Required work =>
For each line below, write it out exactly as it appears.

Data to process =>
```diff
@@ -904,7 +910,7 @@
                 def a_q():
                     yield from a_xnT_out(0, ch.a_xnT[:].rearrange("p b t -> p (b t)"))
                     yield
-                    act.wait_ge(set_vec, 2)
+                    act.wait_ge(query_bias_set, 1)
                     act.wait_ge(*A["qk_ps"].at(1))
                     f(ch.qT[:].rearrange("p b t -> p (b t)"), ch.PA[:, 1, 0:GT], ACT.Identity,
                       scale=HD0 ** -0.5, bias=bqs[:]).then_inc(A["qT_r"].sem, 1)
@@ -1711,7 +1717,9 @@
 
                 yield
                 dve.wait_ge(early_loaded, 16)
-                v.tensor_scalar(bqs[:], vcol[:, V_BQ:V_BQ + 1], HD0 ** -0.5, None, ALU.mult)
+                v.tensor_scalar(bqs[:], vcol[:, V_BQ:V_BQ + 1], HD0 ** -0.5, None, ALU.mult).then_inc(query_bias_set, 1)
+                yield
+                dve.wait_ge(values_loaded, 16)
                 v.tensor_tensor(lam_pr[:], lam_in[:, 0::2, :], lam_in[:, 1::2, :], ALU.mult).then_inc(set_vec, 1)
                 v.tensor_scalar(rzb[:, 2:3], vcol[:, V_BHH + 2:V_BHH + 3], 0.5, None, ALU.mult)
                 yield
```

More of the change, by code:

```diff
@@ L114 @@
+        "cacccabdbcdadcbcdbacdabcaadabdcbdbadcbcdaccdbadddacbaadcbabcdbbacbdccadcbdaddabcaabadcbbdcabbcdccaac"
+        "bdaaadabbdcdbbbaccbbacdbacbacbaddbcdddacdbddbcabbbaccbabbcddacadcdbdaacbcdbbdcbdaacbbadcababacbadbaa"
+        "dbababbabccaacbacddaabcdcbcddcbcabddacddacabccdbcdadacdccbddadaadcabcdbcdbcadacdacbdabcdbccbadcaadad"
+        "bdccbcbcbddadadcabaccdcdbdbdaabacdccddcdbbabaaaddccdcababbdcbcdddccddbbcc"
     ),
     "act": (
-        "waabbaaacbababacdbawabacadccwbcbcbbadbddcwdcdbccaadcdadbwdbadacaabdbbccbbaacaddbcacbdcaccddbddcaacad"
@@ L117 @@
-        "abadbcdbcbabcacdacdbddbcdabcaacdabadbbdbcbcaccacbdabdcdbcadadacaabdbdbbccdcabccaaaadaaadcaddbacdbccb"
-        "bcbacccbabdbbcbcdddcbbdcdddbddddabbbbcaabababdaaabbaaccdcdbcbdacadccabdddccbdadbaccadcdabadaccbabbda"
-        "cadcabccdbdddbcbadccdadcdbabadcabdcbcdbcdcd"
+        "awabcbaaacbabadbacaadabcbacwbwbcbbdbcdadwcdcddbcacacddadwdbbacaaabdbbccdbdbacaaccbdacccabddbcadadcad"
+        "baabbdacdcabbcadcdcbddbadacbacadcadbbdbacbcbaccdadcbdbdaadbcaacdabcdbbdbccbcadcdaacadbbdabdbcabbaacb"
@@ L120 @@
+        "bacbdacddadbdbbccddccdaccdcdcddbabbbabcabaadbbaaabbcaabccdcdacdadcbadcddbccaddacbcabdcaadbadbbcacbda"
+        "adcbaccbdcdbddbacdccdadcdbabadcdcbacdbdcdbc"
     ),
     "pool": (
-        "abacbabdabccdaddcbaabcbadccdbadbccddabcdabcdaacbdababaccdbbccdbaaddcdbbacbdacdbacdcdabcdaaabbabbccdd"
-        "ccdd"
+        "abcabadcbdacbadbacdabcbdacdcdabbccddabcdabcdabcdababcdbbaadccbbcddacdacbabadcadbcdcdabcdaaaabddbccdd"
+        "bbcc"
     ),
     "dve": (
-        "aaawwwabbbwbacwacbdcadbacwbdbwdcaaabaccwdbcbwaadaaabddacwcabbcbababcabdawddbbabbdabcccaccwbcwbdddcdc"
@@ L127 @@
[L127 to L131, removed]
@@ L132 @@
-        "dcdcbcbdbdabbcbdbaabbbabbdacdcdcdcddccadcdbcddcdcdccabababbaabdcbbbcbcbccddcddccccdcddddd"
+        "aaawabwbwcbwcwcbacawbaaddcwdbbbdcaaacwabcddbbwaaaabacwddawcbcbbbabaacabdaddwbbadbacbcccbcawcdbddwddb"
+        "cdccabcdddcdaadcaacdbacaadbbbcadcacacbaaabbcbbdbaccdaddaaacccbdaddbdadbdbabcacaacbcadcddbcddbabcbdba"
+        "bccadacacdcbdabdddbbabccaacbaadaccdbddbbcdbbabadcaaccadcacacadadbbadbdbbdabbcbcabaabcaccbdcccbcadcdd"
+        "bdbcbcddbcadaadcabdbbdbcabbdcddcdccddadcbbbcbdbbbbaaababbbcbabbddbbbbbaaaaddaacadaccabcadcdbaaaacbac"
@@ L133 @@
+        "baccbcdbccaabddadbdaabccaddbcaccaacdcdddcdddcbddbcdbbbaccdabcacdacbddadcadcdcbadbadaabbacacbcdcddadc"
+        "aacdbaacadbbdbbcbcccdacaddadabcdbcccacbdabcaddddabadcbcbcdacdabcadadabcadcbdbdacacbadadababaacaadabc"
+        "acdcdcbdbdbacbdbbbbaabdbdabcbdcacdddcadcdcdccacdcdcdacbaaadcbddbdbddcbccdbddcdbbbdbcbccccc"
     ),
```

Output for this exercise =>
```diff
@@ -904,7 +910,7 @@
                 def a_q():
                     yield from a_xnT_out(0, ch.a_xnT[:].rearrange("p b t -> p (b t)"))
                     yield
-                    act.wait_ge(set_vec, 2)
+                    act.wait_ge(query_bias_set, 1)
                     act.wait_ge(*A["qk_ps"].at(1))
                     f(ch.qT[:].rearrange("p b t -> p (b t)"), ch.PA[:, 1, 0:GT], ACT.Identity,
                       scale=HD0 ** -0.5, bias=bqs[:]).then_inc(A["qT_r"].sem, 1)
@@ -1711,7 +1717,9 @@
 
                 yield
                 dve.wait_ge(early_loaded, 16)
-                v.tensor_scalar(bqs[:], vcol[:, V_BQ:V_BQ + 1], HD0 ** -0.5, None, ALU.mult)
+                v.tensor_scalar(bqs[:], vcol[:, V_BQ:V_BQ + 1], HD0 ** -0.5, None, ALU.mult).then_inc(query_bias_set, 1)
+                yield
+                dve.wait_ge(values_loaded, 16)
                 v.tensor_tensor(lam_pr[:], lam_in[:, 0::2, :], lam_in[:, 1::2, :], ALU.mult).then_inc(set_vec, 1)
                 v.tensor_scalar(rzb[:, 2:3], vcol[:, V_BHH + 2:V_BHH + 3], 0.5, None, ALU.mult)
                 yield
```

More of the change, by code:

```diff
@@ L114 @@
+        "cacccabdbcdadcbcdbacdabcaadabdcbdbadcbcdaccdbadddacbaadcbabcdbbacbdccadcbdaddabcaabadcbbdcabbcdccaac"
+        "bdaaadabbdcdbbbaccbbacdbacbacbaddbcdddacdbddbcabbbaccbabbcddacadcdbdaacbcdbbdcbdaacbbadcababacbadbaa"
+        "dbababbabccaacbacddaabcdcbcddcbcabddacddacabccdbcdadacdccbddadaadcabcdbcdbcadacdacbdabcdbccbadcaadad"
+        "bdccbcbcbddadadcabaccdcdbdbdaabacdccddcdbbabaaaddccdcababbdcbcdddccddbbcc"
     ),
     "act": (
-        "waabbaaacbababacdbawabacadccwbcbcbbadbddcwdcdbccaadcdadbwdbadacaabdbbccbbaacaddbcacbdcaccddbddcaacad"
@@ L117 @@
-        "abadbcdbcbabcacdacdbddbcdabcaacdabadbbdbcbcaccacbdabdcdbcadadacaabdbdbbccdcabccaaaadaaadcaddbacdbccb"
-        "bcbacccbabdbbcbcdddcbbdcdddbddddabbbbcaabababdaaabbaaccdcdbcbdacadccabdddccbdadbaccadcdabadaccbabbda"
-        "cadcabccdbdddbcbadccdadcdbabadcabdcbcdbcdcd"
+        "awabcbaaacbabadbacaadabcbacwbwbcbbdbcdadwcdcddbcacacddadwdbbacaaabdbbccdbdbacaaccbdacccabddbcadadcad"
+        "baabbdacdcabbcadcdcbddbadacbacadcadbbdbacbcbaccdadcbdbdaadbcaacdabcdbbdbccbcadcdaacadbbdabdbcabbaacb"
@@ L120 @@
+        "bacbdacddadbdbbccddccdaccdcdcddbabbbabcabaadbbaaabbcaabccdcdacdadcbadcddbccaddacbcabdcaadbadbbcacbda"
+        "adcbaccbdcdbddbacdccdadcdbabadcdcbacdbdcdbc"
     ),
     "pool": (
-        "abacbabdabccdaddcbaabcbadccdbadbccddabcdabcdaacbdababaccdbbccdbaaddcdbbacbdacdbacdcdabcdaaabbabbccdd"
-        "ccdd"
+        "abcabadcbdacbadbacdabcbdacdcdabbccddabcdabcdabcdababcdbbaadccbbcddacdacbabadcadbcdcdabcdaaaabddbccdd"
+        "bbcc"
     ),
     "dve": (
-        "aaawwwabbbwbacwacbdcadbacwbdbwdcaaabaccwdbcbwaadaaabddacwcabbcbababcabdawddbbabbdabcccaccwbcwbdddcdc"
@@ L127 @@
[L127 to L131, removed]
@@ L132 @@
-        "dcdcbcbdbdabbcbdbaabbbabbdacdcdcdcddccadcdbcddcdcdccabababbaabdcbbbcbcbccddcddccccdcddddd"
+        "aaawabwbwcbwcwcbacawbaaddcwdbbbdcaaacwabcddbbwaaaabacwddawcbcbbbabaacabdaddwbbadbacbcccbcawcdbddwddb"
+        "cdccabcdddcdaadcaacdbacaadbbbcadcacacbaaabbcbbdbaccdaddaaacccbdaddbdadbdbabcacaacbcadcddbcddbabcbdba"
+        "bccadacacdcbdabdddbbabccaacbaadaccdbddbbcdbbabadcaaccadcacacadadbbadbdbbdabbcbcabaabcaccbdcccbcadcdd"
+        "bdbcbcddbcadaadcabdbbdbcabbdcddcdccddadcbbbcbdbbbbaaababbbcbabbddbbbbbaaaaddaacadaccabcadcdbaaaacbac"
@@ L133 @@
+        "baccbcdbccaabddadbdaabccaddbcaccaacdcdddcdddcbddbcdbbbaccdabcacdacbddadcadcdcbadbadaabbacacbcdcddadc"
+        "aacdbaacadbbdbbcbcccdacaddadabcdbcccacbdabcaddddabadcbcbcdacdabcadadabcadcbdbdacacbadadababaacaadabc"
+        "acdcdcbdbdbacbdbbbbaabdbdabcbdcacdddcadcdcdccacdcdcdacbaaadcbddbdbddcbccdbddcdbbbdbcbccccc"
     ),
```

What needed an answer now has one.